Regis Corp. plans to eliminate at least half of its store brands, a move the Edina company hopes will reduce costs and simplify its bulky business.

Interim Chief Operating Officer Eric Bakken told the Star Tribune that the world's largest operator of hair salons will trim, at a minimum, 25 brands from its stable of 50. Regis' brands include Supercuts, MasterCuts, SmartStyle and CostCutters.

The company plans to convert most of the affected salons to the remaining brands. But Bakken says Regis will need to close some stores. He declined to disclose a figure but said the percentage of closed salons will be less than 10 percent of the company's 7,500 salons, which doesn't include franchises, in North America.

"We probably made [the business] more complicated than it had to be," said Mark Fosland, the company's senior vice president of finance.

Regis plans to redirect many salons to its strongest-performing brands like Supercuts, Hair Masters, and First Choice in Canada. The company has already converted about 80 stores to its Supercuts banner, mostly in Chicago, with another 30 to 50 salons scheduled for a brand makeover later this year.

The company will organize its remaining brands into one of three consumer segments: value, value with full service, and premium.

Reducing Regis' brand portfolio plays a crucial role in the company's turnaround strategy. The struggling firm has been hampered by mounting costs and more than three consecutive years of declines of sales at stores open for at least a year, a key measure of retail growth.

Last fall, Starboard Value LP, a New York-based hedge fund, successfully placed three candidates on Regis' board of directors, promising investors that it would cut costs and restore growth. The firm estimated the North American salon business accounted for nearly 40 percent of Regis' $310 million in general administrative costs last year.

The company recently laid off 110 employees, or 10 percent of its corporate staff.

Over the years, Regis had acquired dozens of regional brands that boosted annual sales. But Regis often operated each brand as its own company, resulting in a confusing hodgepodge of overlapping businesses, analysts say.

"It appears that the subsequent post-merger integration process may have failed to consolidate the numerous brands ... necessary to achieve [cost] benefits," James Miller, an analyst at Institutional Shareholder Services, wrote in a report.

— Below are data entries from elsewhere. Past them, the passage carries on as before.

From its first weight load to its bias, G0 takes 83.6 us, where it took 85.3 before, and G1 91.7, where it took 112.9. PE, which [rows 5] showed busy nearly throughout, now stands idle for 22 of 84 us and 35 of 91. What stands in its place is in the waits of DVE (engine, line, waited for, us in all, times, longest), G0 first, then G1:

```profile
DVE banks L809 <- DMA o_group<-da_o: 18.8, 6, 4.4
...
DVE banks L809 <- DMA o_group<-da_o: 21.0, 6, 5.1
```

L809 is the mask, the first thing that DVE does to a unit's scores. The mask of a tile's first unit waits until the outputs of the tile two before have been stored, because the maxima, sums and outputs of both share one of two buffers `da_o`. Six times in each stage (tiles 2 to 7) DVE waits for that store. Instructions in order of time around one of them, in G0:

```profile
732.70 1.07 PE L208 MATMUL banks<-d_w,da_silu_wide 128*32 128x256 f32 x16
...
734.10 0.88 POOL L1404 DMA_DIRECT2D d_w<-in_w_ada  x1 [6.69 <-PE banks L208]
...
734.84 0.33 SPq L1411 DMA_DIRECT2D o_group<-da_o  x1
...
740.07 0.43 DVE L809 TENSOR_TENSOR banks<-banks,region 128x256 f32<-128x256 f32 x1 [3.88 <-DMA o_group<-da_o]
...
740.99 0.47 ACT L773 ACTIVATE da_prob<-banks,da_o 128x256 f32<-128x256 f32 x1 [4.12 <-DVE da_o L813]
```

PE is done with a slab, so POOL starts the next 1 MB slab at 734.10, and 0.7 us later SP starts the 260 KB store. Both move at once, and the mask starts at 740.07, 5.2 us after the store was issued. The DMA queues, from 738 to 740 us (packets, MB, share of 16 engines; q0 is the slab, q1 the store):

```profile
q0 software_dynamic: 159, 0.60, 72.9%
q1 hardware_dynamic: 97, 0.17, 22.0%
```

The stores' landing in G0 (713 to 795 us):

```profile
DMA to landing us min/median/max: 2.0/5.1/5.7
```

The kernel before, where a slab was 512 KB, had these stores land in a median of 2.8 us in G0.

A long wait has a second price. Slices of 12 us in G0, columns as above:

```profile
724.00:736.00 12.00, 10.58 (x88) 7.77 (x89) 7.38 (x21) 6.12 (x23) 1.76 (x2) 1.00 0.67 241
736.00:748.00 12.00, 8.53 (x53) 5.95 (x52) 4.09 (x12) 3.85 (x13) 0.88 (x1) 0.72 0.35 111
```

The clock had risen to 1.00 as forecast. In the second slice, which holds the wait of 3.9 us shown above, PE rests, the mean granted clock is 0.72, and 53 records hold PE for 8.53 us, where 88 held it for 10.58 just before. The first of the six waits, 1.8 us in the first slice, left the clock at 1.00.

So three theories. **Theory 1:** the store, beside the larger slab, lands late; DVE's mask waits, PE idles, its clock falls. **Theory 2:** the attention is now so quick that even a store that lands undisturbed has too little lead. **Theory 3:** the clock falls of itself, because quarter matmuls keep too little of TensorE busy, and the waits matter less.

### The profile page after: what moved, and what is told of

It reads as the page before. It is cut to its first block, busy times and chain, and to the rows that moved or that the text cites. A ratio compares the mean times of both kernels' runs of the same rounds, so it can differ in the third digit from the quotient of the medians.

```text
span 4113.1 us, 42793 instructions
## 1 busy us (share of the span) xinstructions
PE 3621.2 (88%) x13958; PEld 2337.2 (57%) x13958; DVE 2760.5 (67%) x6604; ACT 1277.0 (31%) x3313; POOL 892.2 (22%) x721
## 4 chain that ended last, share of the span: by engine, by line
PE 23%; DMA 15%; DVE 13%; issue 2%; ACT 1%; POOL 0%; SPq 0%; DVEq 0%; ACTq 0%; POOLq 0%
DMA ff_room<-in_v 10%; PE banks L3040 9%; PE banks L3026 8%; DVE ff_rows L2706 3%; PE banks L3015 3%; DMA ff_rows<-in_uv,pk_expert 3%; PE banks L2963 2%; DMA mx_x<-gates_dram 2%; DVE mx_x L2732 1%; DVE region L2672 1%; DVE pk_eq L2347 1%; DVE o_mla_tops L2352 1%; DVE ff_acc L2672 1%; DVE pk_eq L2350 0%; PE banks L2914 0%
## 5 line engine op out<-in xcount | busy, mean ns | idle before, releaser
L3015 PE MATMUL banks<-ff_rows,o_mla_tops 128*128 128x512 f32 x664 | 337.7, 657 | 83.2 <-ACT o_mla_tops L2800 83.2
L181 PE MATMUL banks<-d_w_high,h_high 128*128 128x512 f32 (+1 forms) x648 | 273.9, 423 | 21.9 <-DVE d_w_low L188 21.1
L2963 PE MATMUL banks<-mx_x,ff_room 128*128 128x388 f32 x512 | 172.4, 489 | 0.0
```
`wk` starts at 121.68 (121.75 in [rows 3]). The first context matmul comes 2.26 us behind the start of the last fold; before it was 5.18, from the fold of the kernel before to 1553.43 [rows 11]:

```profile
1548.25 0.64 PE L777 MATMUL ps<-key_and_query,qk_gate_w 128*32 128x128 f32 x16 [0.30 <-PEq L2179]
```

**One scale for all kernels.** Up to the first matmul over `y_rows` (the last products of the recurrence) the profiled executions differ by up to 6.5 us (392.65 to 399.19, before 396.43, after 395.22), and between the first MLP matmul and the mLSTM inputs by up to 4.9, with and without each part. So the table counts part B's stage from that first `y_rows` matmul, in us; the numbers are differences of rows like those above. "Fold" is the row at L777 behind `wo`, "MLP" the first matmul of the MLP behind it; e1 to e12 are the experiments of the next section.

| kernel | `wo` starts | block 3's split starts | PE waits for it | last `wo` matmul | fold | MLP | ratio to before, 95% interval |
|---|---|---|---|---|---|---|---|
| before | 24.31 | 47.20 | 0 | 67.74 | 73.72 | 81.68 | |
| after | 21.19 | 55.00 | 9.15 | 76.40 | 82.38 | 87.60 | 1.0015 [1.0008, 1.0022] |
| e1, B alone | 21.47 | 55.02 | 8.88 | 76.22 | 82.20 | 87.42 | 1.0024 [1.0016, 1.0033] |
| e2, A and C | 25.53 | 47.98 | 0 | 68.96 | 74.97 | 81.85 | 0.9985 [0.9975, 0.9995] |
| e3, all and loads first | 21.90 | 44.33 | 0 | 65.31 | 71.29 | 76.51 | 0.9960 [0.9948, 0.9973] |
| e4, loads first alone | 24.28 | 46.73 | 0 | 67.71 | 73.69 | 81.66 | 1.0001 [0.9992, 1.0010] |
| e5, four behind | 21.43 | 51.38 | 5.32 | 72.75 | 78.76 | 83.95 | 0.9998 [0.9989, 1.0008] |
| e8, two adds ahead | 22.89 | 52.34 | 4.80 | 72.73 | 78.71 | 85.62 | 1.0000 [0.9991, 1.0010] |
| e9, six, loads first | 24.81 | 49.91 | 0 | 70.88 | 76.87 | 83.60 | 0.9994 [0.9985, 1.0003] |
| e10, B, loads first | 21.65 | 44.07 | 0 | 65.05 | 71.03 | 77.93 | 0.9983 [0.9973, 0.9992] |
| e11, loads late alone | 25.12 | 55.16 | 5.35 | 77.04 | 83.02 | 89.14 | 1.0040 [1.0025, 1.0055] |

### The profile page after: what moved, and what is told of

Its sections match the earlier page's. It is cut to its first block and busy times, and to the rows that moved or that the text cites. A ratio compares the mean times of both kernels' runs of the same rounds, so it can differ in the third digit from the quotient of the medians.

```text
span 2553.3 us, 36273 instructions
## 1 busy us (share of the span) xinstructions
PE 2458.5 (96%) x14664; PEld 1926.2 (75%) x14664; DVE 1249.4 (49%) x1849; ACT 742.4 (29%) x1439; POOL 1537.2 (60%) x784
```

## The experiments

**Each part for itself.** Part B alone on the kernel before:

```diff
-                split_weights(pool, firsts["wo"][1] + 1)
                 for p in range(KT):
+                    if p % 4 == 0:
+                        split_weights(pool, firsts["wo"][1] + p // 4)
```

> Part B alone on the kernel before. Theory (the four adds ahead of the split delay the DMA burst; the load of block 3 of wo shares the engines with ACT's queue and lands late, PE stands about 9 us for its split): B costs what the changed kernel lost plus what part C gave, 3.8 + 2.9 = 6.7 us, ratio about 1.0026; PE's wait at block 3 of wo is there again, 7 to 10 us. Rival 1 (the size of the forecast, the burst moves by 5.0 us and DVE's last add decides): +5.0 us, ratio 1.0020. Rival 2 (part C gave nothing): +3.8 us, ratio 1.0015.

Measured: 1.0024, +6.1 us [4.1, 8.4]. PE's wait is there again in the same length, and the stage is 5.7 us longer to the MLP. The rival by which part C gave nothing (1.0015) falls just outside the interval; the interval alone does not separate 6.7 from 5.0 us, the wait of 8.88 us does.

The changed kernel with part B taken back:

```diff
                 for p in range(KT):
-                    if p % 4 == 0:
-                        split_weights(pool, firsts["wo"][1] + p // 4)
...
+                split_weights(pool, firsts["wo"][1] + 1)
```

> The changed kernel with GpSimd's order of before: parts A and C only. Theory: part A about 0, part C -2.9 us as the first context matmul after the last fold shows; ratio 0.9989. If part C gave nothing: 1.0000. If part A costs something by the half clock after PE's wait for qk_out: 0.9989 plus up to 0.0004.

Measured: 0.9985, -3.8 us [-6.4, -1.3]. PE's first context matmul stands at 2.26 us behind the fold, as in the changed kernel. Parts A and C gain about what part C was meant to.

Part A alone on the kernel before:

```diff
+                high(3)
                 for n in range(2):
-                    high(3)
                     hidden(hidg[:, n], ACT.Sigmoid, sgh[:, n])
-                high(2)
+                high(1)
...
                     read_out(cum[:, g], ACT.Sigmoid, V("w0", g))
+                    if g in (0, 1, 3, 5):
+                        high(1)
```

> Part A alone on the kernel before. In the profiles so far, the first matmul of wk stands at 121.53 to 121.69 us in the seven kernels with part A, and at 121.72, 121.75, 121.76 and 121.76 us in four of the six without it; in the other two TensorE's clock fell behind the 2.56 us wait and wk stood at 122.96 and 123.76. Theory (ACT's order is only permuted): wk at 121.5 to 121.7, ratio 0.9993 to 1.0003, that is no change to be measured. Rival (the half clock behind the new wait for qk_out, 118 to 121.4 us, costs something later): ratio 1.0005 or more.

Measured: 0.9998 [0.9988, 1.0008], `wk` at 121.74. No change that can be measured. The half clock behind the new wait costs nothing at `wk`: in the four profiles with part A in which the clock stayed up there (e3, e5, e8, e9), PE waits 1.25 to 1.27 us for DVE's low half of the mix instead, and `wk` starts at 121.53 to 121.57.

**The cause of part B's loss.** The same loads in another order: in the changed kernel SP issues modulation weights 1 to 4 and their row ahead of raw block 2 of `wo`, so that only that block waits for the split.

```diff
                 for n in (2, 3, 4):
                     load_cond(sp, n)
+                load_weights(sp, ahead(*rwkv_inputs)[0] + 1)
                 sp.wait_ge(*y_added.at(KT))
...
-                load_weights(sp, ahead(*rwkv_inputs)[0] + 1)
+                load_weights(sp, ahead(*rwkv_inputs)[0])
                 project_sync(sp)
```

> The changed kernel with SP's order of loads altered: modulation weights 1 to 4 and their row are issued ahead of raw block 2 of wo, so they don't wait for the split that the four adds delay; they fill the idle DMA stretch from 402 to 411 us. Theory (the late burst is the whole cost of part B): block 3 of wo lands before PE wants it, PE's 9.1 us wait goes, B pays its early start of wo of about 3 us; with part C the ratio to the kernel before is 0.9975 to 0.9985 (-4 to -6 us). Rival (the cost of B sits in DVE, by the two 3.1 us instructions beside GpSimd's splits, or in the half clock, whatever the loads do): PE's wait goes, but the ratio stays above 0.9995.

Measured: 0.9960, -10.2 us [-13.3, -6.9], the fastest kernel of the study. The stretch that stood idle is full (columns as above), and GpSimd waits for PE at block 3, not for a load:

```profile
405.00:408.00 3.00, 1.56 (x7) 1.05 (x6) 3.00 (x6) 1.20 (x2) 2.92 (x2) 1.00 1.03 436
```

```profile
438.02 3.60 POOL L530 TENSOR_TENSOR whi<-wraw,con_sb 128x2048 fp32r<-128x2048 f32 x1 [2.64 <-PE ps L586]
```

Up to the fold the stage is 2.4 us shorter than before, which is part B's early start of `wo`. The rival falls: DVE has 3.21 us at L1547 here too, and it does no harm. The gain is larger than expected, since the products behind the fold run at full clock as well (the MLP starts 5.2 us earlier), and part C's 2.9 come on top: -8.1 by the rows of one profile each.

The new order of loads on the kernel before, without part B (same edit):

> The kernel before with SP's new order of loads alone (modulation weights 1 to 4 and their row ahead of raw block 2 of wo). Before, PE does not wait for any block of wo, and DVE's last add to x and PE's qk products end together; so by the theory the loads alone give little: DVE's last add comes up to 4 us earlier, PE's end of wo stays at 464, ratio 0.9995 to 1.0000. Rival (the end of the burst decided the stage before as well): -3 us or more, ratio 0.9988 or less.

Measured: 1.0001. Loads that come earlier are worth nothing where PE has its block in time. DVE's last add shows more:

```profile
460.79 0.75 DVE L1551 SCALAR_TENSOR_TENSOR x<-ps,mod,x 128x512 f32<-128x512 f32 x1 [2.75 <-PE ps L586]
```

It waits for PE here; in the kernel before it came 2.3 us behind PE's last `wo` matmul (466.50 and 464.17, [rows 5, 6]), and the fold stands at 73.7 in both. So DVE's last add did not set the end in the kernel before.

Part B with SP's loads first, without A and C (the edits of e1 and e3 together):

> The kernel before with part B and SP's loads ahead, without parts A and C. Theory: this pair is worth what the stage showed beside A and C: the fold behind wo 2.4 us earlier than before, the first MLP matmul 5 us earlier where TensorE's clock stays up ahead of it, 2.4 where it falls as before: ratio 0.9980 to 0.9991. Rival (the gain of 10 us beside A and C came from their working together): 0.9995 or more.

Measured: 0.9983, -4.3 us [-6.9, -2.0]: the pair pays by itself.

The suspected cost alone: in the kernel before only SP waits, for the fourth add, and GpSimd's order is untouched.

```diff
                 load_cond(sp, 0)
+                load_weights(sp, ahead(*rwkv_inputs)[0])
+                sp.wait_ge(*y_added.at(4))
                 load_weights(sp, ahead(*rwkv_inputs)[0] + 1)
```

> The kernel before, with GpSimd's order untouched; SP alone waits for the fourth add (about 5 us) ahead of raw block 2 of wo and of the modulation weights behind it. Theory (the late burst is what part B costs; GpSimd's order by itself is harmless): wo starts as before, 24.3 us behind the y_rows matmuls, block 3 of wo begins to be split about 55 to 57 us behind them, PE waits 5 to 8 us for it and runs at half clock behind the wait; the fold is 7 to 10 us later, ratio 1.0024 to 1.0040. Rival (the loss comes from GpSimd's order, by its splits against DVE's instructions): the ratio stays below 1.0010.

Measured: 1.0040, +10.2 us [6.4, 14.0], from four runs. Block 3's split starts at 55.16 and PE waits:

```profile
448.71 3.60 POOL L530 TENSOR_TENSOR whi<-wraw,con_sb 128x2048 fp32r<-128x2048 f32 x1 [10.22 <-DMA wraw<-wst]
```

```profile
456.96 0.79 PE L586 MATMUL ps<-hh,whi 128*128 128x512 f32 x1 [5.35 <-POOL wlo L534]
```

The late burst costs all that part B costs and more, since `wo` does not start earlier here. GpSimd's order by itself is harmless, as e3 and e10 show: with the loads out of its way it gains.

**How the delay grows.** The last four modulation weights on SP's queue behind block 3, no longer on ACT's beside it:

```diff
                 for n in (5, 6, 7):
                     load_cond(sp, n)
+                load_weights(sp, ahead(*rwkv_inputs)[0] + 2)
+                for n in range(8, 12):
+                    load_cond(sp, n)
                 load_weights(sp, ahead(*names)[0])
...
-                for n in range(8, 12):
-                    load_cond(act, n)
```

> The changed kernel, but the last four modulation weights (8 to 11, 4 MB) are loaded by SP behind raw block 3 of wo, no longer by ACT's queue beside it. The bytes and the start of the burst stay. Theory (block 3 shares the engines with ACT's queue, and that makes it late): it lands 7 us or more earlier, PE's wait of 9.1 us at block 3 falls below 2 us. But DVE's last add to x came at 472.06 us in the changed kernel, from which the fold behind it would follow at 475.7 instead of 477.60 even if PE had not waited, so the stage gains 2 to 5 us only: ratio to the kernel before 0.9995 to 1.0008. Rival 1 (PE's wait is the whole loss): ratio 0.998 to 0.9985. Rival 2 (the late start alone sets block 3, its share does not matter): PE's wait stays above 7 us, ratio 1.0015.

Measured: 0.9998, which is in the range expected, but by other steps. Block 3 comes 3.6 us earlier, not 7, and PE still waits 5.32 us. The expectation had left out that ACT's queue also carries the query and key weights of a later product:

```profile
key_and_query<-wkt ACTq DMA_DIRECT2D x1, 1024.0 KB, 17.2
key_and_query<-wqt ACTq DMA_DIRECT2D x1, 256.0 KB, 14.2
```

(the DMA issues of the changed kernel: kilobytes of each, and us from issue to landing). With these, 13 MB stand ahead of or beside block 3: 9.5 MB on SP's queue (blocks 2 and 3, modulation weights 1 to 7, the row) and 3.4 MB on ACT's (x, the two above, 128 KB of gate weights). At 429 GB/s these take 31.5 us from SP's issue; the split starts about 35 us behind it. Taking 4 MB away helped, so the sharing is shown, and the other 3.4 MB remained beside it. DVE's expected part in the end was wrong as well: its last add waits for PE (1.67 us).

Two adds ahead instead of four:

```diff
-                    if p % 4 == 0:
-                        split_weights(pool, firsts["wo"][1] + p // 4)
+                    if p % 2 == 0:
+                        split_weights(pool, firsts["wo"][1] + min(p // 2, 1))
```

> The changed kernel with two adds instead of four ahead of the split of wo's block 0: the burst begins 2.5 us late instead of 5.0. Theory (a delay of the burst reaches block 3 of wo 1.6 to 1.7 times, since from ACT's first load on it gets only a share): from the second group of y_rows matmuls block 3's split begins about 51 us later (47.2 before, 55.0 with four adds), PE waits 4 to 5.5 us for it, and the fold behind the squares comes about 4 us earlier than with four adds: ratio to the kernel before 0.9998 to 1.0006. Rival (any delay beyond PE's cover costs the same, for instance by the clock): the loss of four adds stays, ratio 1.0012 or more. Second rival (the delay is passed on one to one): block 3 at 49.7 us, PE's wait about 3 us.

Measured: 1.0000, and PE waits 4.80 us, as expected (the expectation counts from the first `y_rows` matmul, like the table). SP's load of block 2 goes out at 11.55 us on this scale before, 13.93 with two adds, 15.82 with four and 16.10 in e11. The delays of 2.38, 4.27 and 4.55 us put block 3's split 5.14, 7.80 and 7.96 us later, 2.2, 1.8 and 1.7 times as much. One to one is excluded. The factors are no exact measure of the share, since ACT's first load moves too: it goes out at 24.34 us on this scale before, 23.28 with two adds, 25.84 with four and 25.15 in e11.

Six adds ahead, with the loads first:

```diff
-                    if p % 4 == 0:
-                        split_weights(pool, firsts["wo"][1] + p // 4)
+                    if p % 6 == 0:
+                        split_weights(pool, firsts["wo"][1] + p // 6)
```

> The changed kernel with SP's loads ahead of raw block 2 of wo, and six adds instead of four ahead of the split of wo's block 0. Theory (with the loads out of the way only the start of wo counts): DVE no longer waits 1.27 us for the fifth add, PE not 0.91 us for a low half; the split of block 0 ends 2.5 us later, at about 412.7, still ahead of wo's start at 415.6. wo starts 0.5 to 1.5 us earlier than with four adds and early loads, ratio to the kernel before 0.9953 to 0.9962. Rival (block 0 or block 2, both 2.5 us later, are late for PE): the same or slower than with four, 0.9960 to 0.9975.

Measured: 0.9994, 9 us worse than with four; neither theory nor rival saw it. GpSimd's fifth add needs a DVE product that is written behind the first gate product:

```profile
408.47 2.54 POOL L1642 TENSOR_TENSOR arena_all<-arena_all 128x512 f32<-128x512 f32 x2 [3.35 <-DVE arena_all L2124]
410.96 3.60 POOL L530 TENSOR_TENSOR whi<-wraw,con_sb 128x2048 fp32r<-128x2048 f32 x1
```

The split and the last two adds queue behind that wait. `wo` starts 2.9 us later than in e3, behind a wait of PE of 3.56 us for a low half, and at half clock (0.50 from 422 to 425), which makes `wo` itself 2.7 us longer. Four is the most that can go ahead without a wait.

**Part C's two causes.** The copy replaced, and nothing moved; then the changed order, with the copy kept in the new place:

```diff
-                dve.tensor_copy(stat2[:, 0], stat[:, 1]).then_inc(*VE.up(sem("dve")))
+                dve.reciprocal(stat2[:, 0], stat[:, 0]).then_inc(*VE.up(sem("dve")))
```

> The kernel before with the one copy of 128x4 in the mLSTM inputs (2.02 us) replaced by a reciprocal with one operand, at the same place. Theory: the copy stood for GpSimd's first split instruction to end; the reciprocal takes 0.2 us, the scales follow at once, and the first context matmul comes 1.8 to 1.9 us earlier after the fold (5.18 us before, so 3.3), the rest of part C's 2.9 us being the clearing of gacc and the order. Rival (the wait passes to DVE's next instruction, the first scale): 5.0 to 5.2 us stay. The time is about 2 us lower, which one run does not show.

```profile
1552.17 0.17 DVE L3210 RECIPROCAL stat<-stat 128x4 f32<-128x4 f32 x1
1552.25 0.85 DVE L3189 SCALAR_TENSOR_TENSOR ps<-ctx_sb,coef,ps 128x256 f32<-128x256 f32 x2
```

Worse yet, the brands looked exactly the same to the customer, Bakken said.

Brand trimming alone won't get the job done, officials say. Regis desperately needs to start growing sales again.

Increasingly buffeted by competition from chains like Fantastic Sams and Great Clips, Regis' same-store sales have fallen for 14 consecutive quarters, a trend that's likely to continue for the foreseeable future. Regis already expects same-store sales to decline between 2.5 percent and 3.5 percent in fiscal 2012.

Ideally, Regis would like same-store sales to rise from 2 to 4 percent, said Fosland, Regis' finance executive.

"We're not like Apple," he said. Same-store sales are "never going to hit 10 percent. Our industry is glacial."